Orta Doğu... Gazi Mustafa Kemal'İn vasiyetidir Arap ülkelerinin içişlerine karışmayacaksınız. Müdahale ettik. Orta Doğu'da, Arap dünyasınnın içişlerine karışmama ilkesini terkettik.

İran-Irak savaı 8 yıl sürdü. Türkiye tarafsızlığını korudu. Ne İran ne Irak Türkiye'yi rahatsız edecek söylemde bulunmadı. Ülkeyi kuranlar tarihi çok iyi biliyorlardı.

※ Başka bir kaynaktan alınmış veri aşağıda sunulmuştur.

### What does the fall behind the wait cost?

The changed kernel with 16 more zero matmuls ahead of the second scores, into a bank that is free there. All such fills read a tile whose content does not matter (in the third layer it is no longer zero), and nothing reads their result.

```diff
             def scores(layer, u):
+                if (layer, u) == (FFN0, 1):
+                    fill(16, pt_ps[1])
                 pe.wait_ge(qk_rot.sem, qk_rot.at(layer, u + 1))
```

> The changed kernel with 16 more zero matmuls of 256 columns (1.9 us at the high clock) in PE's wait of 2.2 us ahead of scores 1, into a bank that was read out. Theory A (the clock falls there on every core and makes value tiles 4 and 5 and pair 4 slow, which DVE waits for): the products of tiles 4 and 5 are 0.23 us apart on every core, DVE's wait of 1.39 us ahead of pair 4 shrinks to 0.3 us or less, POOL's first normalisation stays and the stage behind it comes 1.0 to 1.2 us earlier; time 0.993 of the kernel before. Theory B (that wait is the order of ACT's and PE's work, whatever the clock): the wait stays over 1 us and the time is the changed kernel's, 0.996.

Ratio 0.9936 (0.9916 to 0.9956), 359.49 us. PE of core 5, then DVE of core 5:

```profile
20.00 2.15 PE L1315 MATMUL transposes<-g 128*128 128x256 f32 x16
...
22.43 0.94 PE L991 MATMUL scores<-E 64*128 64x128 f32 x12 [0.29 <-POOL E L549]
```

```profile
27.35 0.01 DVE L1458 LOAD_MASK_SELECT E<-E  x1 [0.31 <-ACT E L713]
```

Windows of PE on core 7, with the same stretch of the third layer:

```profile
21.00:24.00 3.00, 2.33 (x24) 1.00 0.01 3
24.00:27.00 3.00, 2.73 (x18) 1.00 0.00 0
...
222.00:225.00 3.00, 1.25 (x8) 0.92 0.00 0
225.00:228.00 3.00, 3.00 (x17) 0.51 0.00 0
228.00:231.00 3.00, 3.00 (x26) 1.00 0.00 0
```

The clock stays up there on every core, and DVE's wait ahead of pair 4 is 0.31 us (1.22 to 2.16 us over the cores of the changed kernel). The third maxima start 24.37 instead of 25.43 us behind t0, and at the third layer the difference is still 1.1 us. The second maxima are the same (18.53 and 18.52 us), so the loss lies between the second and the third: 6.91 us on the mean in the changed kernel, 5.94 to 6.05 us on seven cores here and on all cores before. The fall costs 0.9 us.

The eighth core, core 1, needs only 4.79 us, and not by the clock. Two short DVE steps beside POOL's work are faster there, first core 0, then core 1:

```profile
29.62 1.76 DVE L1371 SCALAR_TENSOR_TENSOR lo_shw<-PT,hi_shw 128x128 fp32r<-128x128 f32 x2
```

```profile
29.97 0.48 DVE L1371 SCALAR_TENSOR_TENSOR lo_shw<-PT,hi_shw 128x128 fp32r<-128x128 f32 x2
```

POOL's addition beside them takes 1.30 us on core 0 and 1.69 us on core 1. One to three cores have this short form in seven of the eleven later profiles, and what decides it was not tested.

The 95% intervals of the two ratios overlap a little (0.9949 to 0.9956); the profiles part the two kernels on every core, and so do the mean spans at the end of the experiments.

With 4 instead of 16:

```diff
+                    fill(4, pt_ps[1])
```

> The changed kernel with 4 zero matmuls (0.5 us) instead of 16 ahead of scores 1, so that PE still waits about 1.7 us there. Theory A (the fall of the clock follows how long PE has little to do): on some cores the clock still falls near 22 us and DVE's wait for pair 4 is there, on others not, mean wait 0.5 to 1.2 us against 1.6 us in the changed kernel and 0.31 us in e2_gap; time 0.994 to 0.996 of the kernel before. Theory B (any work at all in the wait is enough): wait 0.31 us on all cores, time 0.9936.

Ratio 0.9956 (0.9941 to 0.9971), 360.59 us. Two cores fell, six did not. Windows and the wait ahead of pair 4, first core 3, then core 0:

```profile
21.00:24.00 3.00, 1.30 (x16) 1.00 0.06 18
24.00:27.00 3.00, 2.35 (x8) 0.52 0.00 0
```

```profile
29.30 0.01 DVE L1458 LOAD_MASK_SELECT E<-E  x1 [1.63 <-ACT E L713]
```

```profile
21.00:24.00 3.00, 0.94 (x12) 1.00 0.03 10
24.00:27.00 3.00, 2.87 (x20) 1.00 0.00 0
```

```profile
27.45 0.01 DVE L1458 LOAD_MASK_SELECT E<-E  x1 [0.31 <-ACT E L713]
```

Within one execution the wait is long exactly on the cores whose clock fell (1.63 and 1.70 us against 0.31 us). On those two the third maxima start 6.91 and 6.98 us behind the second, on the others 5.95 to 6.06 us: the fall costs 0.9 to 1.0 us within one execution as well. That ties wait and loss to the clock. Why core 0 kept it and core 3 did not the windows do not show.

Liderler konuşacaksa boğazlarının 9 boğum olması lazım Her kelimeyi tartmaları gerekiyor. Bürokrasiyi tamaen devre dışı bıraktılar. 

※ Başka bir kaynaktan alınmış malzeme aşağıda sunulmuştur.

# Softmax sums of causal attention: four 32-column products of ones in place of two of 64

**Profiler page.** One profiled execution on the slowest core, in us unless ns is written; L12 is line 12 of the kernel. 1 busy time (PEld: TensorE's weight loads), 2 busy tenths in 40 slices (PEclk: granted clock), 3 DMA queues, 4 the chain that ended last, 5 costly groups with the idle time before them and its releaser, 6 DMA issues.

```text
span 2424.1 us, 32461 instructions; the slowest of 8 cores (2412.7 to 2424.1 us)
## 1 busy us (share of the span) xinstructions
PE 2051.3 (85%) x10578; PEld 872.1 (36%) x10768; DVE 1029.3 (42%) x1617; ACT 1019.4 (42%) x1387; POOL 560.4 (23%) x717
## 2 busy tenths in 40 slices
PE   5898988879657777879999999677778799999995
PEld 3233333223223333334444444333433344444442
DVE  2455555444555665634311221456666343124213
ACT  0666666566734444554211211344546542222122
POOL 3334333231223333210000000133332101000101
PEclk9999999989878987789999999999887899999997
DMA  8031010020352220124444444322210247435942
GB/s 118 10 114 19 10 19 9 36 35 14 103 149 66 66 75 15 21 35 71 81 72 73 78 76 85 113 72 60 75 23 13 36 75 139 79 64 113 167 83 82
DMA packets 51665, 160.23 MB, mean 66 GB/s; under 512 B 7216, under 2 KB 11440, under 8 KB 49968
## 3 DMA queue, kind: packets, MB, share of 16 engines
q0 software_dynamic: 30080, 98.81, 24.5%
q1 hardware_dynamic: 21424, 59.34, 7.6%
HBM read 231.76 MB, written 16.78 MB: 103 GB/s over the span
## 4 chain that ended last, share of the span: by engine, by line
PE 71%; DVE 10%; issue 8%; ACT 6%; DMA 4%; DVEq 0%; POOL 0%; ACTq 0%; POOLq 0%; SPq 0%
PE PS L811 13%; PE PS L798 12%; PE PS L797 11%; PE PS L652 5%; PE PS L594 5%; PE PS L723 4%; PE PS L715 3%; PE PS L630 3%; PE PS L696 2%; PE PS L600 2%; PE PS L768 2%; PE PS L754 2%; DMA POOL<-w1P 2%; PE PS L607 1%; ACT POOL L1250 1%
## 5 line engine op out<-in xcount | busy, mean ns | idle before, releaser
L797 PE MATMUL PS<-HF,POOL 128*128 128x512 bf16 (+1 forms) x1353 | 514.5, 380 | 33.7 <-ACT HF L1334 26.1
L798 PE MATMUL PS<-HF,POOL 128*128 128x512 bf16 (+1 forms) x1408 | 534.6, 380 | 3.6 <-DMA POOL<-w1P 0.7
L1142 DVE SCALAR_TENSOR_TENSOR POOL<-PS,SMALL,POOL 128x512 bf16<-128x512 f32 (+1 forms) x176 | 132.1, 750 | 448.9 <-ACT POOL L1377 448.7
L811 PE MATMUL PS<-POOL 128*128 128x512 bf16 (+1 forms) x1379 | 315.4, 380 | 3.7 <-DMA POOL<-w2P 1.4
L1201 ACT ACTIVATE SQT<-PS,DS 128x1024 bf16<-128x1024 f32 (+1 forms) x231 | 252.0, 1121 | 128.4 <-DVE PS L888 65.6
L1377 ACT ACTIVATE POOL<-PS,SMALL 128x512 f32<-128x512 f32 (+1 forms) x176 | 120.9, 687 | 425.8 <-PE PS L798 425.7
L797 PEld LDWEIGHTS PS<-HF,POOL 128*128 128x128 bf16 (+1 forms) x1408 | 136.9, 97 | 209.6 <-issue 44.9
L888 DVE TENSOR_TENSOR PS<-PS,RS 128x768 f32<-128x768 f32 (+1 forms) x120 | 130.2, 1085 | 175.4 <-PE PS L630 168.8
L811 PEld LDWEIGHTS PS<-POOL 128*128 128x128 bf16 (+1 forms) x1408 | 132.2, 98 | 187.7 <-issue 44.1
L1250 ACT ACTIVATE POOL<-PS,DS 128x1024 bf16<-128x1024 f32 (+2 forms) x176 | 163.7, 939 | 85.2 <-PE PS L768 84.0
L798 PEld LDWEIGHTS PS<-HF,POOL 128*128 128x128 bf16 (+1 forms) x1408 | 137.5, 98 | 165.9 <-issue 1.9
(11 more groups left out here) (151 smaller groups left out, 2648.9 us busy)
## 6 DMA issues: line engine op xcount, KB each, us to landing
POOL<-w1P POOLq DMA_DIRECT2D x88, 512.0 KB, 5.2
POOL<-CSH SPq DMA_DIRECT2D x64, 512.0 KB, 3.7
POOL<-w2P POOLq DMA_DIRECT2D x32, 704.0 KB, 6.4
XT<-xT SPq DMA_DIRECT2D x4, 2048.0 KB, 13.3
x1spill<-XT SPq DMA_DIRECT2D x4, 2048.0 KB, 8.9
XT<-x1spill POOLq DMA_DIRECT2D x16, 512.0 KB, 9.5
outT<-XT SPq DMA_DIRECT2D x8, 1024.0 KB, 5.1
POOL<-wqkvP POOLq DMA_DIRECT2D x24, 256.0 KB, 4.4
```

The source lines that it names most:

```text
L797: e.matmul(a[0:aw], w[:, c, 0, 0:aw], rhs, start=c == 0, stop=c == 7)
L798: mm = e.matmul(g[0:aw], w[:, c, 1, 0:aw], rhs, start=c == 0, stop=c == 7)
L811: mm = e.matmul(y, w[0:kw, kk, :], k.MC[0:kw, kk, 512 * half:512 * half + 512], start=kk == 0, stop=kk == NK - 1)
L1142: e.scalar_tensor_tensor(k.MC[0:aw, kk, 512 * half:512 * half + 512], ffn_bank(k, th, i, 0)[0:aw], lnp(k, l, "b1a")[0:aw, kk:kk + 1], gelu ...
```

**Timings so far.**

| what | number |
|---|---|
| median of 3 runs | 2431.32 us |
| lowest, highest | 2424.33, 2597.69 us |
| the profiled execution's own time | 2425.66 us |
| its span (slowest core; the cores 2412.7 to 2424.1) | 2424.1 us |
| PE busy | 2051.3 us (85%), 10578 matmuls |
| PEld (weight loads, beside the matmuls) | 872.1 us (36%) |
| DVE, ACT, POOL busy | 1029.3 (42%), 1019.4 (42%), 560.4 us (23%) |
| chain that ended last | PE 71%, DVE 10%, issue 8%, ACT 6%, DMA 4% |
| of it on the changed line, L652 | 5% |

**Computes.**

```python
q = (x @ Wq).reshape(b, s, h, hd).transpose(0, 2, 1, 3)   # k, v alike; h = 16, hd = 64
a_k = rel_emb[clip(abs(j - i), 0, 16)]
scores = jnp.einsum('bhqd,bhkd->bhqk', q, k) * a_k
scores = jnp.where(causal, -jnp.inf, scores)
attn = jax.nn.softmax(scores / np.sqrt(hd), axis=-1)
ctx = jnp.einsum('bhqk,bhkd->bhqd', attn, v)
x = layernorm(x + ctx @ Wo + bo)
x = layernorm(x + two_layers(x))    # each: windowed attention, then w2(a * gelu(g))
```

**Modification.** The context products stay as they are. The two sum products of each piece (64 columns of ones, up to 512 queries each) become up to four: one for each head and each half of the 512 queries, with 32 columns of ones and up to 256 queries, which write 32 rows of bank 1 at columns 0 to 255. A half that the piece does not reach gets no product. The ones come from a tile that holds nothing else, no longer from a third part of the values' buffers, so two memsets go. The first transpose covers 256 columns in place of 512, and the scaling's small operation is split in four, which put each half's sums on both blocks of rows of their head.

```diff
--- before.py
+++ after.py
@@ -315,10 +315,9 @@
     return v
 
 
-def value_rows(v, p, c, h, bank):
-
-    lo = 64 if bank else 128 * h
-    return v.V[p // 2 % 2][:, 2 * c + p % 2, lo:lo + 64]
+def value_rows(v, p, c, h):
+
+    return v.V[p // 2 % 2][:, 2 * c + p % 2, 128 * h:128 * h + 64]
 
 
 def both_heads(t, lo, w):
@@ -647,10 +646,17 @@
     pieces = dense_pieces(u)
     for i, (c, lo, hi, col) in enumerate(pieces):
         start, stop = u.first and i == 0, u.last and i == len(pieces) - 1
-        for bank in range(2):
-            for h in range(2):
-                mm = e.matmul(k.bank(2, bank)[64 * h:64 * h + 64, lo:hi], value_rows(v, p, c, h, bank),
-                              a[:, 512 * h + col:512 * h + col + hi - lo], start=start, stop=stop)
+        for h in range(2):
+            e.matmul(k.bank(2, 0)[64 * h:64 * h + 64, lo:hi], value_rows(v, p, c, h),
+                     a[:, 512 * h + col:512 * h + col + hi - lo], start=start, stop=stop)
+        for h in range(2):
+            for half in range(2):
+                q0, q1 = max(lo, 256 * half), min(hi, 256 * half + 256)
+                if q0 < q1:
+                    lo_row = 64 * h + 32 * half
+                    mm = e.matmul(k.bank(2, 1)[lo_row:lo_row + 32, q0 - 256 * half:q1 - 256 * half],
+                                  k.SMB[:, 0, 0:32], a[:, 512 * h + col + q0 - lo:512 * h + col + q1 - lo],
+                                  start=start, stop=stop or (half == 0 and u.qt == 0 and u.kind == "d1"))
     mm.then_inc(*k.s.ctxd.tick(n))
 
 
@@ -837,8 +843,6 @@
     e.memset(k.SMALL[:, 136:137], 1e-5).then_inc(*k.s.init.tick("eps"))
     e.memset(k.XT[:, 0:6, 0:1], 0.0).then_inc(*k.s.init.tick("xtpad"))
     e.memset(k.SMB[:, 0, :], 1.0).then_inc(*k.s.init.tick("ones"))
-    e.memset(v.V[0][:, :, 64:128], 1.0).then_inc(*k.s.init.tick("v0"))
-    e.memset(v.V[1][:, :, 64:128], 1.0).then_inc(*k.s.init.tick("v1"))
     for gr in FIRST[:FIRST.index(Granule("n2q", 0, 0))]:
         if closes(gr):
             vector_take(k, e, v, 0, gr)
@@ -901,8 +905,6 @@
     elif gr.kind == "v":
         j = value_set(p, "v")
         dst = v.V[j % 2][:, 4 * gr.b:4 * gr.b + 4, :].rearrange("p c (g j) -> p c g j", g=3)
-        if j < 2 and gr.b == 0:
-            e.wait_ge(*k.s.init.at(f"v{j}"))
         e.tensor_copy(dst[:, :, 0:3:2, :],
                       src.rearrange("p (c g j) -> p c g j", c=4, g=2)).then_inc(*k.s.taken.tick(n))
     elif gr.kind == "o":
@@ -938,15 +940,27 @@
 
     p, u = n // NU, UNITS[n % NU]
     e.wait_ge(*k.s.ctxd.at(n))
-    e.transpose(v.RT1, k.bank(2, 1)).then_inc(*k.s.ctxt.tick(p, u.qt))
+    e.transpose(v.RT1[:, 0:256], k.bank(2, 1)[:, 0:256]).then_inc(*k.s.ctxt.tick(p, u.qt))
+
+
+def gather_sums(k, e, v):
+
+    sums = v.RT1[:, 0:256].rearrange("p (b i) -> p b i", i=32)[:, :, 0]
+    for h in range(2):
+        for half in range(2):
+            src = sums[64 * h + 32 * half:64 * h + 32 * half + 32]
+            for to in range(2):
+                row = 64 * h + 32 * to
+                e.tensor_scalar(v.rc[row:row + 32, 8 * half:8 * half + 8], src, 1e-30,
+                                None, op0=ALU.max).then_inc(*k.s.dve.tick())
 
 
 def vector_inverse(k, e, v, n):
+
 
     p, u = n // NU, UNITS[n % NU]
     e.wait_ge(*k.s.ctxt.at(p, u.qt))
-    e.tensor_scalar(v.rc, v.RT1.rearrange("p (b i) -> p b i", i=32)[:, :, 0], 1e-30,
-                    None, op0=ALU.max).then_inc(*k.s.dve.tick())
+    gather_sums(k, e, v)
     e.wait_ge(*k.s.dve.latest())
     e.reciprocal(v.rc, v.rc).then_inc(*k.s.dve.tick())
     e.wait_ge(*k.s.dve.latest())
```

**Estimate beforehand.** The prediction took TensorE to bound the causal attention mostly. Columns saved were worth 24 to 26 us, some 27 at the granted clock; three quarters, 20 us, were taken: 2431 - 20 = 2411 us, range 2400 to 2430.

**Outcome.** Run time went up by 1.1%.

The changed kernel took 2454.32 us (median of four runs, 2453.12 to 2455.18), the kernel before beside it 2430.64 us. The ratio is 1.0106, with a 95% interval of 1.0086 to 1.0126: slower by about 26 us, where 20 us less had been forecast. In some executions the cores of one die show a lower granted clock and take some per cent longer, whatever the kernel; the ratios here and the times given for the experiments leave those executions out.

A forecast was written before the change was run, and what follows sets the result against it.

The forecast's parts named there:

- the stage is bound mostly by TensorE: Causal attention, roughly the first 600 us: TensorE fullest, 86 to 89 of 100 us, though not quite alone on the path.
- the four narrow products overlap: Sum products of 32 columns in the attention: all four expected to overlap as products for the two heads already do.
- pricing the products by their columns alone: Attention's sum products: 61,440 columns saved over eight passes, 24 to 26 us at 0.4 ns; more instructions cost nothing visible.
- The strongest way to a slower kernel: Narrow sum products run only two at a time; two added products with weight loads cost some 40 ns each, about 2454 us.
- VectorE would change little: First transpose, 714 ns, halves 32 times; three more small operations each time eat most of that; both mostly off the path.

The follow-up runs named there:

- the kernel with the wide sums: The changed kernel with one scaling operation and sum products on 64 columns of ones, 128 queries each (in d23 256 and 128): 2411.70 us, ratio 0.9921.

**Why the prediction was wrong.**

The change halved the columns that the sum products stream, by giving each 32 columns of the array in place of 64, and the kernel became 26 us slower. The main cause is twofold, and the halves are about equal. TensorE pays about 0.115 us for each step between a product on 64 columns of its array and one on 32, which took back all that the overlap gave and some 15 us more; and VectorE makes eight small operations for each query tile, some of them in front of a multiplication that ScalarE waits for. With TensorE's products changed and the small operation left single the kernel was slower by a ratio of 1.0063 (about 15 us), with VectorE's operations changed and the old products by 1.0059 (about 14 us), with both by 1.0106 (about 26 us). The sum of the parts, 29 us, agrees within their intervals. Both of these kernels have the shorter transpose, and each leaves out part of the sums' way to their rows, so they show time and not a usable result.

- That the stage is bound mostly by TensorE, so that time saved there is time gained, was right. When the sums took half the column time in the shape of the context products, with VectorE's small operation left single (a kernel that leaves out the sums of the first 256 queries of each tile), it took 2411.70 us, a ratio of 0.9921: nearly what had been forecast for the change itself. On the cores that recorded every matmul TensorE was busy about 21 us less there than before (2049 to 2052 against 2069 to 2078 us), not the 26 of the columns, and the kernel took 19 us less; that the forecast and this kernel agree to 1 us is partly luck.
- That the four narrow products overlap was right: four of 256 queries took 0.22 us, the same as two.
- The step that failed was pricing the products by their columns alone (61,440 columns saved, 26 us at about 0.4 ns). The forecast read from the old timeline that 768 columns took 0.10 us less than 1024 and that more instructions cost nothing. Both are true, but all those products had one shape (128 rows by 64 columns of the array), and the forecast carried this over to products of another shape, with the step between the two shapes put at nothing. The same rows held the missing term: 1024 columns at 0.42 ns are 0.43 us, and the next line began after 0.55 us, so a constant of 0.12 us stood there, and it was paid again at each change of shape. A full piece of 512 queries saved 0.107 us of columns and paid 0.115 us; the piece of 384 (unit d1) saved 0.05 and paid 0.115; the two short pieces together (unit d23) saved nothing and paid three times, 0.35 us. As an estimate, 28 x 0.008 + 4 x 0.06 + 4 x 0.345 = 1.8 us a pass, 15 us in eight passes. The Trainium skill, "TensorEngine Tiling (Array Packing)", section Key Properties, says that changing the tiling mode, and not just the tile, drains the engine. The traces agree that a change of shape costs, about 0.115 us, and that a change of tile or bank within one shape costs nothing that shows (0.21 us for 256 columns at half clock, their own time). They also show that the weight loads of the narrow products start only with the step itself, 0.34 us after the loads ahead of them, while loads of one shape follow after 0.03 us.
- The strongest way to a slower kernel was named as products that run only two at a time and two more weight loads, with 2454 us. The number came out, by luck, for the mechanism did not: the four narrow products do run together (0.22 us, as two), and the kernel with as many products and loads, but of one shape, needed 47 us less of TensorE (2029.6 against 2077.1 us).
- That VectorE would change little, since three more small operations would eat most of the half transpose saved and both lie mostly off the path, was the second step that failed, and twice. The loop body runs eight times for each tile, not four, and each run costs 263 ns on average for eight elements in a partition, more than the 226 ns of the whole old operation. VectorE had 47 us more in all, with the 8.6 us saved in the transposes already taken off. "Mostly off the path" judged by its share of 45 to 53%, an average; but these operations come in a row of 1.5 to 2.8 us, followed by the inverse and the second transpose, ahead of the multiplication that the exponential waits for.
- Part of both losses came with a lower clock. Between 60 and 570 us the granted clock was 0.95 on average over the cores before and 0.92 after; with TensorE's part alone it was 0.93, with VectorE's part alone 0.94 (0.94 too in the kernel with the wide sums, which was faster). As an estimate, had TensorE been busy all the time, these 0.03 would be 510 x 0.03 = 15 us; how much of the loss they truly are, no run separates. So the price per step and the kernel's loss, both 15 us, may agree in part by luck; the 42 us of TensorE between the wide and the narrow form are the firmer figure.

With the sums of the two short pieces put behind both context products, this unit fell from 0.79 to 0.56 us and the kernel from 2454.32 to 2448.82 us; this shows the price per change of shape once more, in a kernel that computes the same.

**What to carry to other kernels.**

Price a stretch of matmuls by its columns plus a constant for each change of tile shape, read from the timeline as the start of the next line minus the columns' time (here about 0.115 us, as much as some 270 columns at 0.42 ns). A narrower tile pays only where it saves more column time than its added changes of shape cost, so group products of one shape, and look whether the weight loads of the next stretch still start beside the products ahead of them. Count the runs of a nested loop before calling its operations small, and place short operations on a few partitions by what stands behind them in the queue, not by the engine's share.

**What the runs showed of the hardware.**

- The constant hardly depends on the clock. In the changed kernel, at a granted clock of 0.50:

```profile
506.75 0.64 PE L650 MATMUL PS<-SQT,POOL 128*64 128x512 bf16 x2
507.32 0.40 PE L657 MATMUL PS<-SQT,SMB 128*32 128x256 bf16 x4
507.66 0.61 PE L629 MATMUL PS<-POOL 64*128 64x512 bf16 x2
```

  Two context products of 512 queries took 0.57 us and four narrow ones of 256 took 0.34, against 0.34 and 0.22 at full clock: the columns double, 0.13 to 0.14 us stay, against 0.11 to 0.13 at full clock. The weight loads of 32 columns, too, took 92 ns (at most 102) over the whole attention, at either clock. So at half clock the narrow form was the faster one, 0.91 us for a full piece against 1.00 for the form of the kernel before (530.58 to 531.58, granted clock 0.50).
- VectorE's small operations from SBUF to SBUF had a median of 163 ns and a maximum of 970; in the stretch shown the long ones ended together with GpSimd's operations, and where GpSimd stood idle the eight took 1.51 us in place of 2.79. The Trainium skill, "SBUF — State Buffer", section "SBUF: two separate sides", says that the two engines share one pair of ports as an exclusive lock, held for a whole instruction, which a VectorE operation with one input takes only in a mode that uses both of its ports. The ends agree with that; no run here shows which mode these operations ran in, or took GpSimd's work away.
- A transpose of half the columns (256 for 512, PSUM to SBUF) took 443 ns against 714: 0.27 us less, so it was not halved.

BM'de Cezayir'in bağımsızlığına ret oyu verdik. Cezayir bağımsızlığını kazandı. Özal Cezayir'e gittiğinde özür diledi. 

Erdoğan ben Türkiye'yi aile şirketi şeklinde yöneteceğim, diyor. Bu hükümet de şahsıma aittir, diyor. 83 milyonu yok sayıyor. Bu bizi yurtta barış dünyada barış ekseninden çıkardı İhvan endeksli bir dış politkaya getirdi.  Orta Doğu'nun bir partsinin ideolojisini Türkiye'nin dış politikası haline getirdi. 

Rüşvetçiyi büyükelçi yaptı. Türkiye bu hale geldi. Çifte vatandaşlığa sahip olanlar bile büyükelçi atandı. 

Eski vekillerin  tamamını büyükelçi yaptılar. Akıl alacak şey değil. Türkiye'de kim dışişleri bakanı? Mevlüt Çavuşoğlu mu, zurnanın zırt deliği. İbrahim Kalın mı? Pergoleci Fahrettin mi? Her kafadan bir ses.

Kadim dostumuz Mısır'la aramızı bozdu. Mısır'ın terörist kabul ettiği İhvancıları Türkiye'ye getirdi TV kurdurdu. Tarihi bilmiyor. Bölücü terör örgütlerini başka ülke ağırladığına biz itiraz etmiyor muyuz? Tarihinden bu kadar habersiz bir kişi.

El Ezher Üniversitesi'nin yöneticilerine söylemediği kötü laf kalmadı.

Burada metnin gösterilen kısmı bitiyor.